A three lap course can be so demoralizing but I really enjoyed it, well, I say that, I didn’t actually *like* the hills third time round but I found the laps and miles, and hours, passed quickly. Really friendly and supportive marshals helped, as well as running in a team. It brings you outside of yourself and I’ve got into a really bad habit of running inside my limits, fearful of body breakdown if I don’t. I turned into a running wuss a while back.
What is it about female runners and self-doubt? You think you’ll never make it round while at the same time telling everyone else they are going to be awesome! Having someone beside you lovingly say ‘Shut up and get on with it’ is a great motivator.

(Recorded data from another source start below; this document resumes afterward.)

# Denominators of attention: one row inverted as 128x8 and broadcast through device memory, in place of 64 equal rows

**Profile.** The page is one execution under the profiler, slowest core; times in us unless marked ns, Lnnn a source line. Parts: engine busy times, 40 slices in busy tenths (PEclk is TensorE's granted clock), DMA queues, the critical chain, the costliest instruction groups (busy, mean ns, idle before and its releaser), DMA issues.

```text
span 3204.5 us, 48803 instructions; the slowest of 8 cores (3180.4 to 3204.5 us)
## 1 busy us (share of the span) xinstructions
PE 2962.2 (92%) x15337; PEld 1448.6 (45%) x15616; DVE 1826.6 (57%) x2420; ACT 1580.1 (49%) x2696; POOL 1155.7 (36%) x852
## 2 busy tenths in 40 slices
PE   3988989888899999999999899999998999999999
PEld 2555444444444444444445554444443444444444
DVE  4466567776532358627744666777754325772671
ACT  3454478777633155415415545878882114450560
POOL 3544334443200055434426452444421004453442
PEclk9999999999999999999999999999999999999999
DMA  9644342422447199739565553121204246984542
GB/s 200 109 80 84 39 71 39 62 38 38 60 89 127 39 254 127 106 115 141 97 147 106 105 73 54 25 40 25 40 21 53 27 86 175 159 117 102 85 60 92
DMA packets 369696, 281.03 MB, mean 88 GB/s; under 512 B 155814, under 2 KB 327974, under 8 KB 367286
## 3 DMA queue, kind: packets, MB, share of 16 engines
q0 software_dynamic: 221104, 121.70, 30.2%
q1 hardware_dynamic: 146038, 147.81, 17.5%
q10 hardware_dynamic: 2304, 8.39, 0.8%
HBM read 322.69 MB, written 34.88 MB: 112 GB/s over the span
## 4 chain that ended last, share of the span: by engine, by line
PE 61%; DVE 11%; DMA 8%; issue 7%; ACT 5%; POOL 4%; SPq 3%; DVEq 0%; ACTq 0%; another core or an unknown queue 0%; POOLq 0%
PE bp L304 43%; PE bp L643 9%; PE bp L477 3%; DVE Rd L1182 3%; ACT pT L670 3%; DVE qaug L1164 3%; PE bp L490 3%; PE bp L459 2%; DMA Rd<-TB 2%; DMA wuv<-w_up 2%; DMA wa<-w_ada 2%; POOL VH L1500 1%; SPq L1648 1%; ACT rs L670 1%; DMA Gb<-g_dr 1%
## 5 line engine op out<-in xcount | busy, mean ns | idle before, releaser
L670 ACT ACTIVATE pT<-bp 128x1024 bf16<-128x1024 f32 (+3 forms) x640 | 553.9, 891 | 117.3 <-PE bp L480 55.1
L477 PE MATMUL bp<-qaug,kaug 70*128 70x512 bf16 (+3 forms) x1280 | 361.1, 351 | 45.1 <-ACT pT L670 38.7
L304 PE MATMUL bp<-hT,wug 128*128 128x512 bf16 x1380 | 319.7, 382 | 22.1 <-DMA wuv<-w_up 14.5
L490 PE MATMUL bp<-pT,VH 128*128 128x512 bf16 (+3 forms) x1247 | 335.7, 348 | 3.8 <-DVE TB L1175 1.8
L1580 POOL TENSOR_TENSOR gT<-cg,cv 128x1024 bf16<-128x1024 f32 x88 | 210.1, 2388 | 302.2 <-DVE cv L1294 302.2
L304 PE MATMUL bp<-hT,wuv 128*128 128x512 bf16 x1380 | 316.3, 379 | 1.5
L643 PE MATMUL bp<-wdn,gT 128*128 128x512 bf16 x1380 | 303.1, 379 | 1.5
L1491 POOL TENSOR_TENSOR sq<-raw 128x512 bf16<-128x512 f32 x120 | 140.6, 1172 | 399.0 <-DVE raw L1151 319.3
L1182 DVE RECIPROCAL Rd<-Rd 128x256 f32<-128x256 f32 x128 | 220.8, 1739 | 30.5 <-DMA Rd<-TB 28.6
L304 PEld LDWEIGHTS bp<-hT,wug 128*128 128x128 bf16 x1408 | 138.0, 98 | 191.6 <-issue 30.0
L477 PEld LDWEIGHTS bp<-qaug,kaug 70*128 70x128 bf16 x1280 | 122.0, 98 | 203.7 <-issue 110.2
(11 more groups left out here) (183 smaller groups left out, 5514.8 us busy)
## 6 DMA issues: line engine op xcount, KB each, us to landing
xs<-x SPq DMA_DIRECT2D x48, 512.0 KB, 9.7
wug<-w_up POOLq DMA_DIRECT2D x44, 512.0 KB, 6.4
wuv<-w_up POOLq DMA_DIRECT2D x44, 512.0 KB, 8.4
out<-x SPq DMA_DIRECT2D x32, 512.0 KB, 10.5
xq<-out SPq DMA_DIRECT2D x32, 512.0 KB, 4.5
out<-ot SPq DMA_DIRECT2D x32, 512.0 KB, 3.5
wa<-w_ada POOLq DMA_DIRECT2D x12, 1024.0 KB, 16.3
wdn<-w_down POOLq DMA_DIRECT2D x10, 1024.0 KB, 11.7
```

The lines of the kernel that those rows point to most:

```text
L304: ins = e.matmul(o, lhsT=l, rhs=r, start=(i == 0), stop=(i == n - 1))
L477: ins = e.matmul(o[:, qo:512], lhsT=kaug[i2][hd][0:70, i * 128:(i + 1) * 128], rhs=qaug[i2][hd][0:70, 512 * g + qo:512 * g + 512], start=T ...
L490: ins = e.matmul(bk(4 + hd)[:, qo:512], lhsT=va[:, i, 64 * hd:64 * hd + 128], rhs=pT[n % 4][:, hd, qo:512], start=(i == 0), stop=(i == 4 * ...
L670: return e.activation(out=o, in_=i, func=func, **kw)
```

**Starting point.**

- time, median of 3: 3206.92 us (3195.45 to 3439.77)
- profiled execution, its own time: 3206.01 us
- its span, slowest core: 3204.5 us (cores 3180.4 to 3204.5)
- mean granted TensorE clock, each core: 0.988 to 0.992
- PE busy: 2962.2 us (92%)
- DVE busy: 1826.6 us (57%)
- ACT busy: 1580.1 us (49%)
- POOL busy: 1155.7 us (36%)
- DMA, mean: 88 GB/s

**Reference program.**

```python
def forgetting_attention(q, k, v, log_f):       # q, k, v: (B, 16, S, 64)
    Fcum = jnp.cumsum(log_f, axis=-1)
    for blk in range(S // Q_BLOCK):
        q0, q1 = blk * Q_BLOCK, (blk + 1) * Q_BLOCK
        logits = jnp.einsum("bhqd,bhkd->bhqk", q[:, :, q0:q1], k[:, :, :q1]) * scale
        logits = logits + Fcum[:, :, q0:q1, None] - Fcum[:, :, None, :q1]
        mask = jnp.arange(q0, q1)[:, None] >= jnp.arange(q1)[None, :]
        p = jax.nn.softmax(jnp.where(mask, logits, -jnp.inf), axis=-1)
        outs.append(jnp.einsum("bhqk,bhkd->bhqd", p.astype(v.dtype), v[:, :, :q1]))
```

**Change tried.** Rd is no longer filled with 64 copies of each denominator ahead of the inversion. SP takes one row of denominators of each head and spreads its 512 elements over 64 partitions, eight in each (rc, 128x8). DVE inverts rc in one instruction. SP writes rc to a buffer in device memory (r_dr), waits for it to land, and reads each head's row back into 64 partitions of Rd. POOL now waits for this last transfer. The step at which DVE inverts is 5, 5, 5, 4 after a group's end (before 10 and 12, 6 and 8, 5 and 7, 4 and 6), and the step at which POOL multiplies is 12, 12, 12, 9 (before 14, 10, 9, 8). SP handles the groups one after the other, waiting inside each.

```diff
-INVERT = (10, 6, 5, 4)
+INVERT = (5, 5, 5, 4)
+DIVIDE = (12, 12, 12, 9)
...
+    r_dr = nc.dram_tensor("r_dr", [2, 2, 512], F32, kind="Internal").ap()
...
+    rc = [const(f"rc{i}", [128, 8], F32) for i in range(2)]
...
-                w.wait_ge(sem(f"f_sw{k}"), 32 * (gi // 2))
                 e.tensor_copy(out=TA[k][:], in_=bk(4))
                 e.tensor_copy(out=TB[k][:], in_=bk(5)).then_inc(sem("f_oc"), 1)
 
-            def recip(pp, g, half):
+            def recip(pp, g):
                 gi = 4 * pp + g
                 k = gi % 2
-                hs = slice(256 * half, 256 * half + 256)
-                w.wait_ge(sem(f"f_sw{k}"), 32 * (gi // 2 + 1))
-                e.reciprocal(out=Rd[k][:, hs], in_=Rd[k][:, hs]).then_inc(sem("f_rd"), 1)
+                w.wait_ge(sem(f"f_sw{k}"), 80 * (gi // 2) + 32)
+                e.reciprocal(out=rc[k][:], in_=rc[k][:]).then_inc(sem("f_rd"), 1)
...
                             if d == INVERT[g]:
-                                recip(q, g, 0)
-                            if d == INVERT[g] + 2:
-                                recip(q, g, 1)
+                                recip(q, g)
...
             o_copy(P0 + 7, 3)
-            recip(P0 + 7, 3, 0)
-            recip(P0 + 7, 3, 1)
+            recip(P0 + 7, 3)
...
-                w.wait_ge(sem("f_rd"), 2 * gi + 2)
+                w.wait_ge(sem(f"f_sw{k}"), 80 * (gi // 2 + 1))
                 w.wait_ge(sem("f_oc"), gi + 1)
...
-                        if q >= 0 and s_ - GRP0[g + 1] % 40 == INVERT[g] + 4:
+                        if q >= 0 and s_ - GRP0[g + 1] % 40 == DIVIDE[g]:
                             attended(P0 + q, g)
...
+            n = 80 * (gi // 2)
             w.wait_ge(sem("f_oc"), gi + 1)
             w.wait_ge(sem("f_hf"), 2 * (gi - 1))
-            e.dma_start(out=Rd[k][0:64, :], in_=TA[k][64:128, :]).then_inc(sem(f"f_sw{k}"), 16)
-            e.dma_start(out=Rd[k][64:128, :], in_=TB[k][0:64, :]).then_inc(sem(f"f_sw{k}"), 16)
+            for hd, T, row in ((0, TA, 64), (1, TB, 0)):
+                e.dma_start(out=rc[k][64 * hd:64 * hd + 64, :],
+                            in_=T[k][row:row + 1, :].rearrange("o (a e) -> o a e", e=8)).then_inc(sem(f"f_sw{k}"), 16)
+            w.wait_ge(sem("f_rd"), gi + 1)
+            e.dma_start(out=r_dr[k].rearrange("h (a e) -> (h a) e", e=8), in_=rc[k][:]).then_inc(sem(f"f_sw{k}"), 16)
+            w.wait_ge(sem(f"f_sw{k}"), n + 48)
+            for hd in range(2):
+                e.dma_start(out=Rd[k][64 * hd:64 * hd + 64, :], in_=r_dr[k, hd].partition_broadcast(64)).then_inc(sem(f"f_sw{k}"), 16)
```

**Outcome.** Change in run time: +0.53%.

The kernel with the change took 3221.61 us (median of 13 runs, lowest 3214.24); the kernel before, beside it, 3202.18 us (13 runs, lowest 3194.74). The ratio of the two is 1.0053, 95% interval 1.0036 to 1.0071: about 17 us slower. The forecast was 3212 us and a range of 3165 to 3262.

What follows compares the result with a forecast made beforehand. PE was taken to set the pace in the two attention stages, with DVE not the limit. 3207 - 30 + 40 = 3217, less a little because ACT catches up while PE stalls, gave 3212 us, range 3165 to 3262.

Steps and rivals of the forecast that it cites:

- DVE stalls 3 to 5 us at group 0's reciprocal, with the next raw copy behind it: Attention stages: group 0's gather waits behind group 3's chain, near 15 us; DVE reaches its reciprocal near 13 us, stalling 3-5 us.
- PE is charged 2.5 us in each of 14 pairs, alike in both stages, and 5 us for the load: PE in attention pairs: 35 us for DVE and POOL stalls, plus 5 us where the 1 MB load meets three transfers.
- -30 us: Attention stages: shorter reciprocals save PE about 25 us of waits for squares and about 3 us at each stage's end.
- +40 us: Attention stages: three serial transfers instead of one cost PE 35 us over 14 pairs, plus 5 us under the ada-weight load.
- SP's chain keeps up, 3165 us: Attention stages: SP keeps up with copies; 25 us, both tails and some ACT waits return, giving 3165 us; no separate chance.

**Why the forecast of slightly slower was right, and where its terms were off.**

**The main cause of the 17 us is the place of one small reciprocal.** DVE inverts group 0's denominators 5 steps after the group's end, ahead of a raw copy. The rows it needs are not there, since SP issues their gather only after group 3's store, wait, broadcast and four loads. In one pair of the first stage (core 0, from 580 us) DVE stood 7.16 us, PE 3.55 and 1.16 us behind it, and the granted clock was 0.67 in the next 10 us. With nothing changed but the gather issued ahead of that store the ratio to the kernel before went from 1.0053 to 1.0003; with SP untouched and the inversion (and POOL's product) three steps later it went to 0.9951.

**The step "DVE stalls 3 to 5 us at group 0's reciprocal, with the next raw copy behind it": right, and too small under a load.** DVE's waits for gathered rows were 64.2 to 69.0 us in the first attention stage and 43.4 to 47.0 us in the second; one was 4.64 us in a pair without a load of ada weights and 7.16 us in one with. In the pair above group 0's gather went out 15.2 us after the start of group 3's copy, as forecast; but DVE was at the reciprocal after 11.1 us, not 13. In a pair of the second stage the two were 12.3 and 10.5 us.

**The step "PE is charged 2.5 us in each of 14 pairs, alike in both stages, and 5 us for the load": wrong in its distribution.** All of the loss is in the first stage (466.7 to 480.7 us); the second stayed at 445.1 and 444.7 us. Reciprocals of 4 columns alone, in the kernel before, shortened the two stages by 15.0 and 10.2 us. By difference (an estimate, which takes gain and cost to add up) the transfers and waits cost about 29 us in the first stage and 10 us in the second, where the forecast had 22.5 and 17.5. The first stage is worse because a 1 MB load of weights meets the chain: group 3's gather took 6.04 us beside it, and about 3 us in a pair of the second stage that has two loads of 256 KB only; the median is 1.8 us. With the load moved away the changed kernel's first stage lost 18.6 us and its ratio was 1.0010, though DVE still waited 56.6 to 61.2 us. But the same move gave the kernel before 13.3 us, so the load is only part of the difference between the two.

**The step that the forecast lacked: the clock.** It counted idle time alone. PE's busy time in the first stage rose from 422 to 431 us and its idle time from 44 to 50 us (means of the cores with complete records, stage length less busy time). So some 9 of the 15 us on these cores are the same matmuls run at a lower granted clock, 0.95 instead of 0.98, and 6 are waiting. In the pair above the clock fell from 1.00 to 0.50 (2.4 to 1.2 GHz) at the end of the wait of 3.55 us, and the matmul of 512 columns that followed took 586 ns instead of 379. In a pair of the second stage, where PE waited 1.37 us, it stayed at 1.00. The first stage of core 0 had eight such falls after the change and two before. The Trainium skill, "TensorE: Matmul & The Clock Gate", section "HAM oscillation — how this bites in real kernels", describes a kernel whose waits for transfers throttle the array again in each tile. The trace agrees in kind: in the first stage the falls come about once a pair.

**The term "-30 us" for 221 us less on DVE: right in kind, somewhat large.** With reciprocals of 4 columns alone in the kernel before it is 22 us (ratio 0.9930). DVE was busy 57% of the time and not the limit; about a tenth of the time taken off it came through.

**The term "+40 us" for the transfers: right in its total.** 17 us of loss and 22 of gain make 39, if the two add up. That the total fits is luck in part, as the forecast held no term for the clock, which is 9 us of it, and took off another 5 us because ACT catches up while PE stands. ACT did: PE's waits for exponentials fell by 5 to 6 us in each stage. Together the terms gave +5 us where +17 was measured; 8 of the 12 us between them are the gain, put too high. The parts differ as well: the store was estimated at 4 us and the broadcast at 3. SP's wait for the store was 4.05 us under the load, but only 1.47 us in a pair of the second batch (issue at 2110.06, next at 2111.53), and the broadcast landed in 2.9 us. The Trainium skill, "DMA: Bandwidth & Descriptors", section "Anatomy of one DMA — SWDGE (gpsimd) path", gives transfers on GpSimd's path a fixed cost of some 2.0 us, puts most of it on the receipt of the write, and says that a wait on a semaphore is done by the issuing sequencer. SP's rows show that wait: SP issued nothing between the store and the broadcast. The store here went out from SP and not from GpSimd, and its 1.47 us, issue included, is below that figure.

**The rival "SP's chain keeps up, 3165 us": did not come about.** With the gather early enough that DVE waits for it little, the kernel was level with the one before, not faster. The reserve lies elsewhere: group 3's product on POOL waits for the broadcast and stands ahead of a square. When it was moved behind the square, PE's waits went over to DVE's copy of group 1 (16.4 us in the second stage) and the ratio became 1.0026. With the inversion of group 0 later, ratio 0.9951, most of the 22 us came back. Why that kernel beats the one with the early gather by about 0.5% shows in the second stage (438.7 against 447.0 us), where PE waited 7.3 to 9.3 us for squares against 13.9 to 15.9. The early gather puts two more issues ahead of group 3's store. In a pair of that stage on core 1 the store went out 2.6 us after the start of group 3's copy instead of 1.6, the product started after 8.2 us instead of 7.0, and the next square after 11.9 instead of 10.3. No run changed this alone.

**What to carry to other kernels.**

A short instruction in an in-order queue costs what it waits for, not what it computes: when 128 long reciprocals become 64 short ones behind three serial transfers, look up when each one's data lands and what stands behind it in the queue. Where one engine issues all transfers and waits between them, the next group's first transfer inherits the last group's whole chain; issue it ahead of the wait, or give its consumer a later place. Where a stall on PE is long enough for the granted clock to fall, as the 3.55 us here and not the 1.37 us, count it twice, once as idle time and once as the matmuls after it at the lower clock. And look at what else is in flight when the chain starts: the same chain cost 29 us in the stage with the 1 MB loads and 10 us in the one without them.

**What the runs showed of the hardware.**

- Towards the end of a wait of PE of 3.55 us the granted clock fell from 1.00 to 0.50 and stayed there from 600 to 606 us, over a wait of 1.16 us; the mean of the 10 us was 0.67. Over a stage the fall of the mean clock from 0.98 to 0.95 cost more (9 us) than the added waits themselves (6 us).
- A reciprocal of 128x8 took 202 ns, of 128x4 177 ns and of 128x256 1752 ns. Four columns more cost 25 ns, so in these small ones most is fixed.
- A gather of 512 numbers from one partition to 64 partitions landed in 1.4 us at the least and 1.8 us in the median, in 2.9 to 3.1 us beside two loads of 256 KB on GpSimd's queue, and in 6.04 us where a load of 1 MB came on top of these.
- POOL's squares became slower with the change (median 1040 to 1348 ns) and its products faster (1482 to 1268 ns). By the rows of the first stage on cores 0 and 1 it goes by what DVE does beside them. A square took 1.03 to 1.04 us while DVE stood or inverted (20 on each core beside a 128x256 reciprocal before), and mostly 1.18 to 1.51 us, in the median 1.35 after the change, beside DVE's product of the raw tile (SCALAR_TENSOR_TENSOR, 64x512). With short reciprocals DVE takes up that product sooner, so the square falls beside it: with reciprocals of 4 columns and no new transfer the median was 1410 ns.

There I was, beaming at the end thinking: what’s going on with my body? I felt OK during. I felt OK after. I went to my friend Sarah’s Back on Track group the day after. My legs felt OK. No aches, no limp, no dread, no resignation (though my stomach is feeling a bit sensitive). What’s happening? This isn’t the body I’ve been struggling with for years. A big part is a very good physio, so skilled at his trade that I always want to vomit when I see him. Yes Andy, that’s you. I’m also convinced that just by luck I’ve come across some incredible trainers that feel like they were made for me.
My adidas Ultra Boost X have been amazing to run in these last few weeks, especially for the ends of my toes that normally are rubbed raw from pushing up against my shoes during longer runs. The tight knit of the upper means my whole foot can move forward each time I strike the ground but without pushing against a dense surface. After 20 miles I had no issues with my feet. This is unheard of!
I’m still in shock I ran the whole 20, I was so mentally prepared not to and how that would be completely fine. Although, after some hills yesterday I have a niggle in my right ankle. Bum. I’m trying to ignore it while I ice it. Being a bit of a psycho-competitive-with-myself type I’m now hyper about how far I may be able to go without stopping, and will I be able to actually run a whole marathon again? This is exciting beyond belief. I even want to go out and try one this weekend, just to see. (No, I’m not going to…)
* If you’re hill training make sure you allow your muscles to recover adequately after your session or race; just as hills force our muscles to work harder, they will then need an increase in recovery time. Be kind to yourself.
QUESTION: Do you LOVE hills as much as me? Maybe we could start our own Let’s Love Hills group?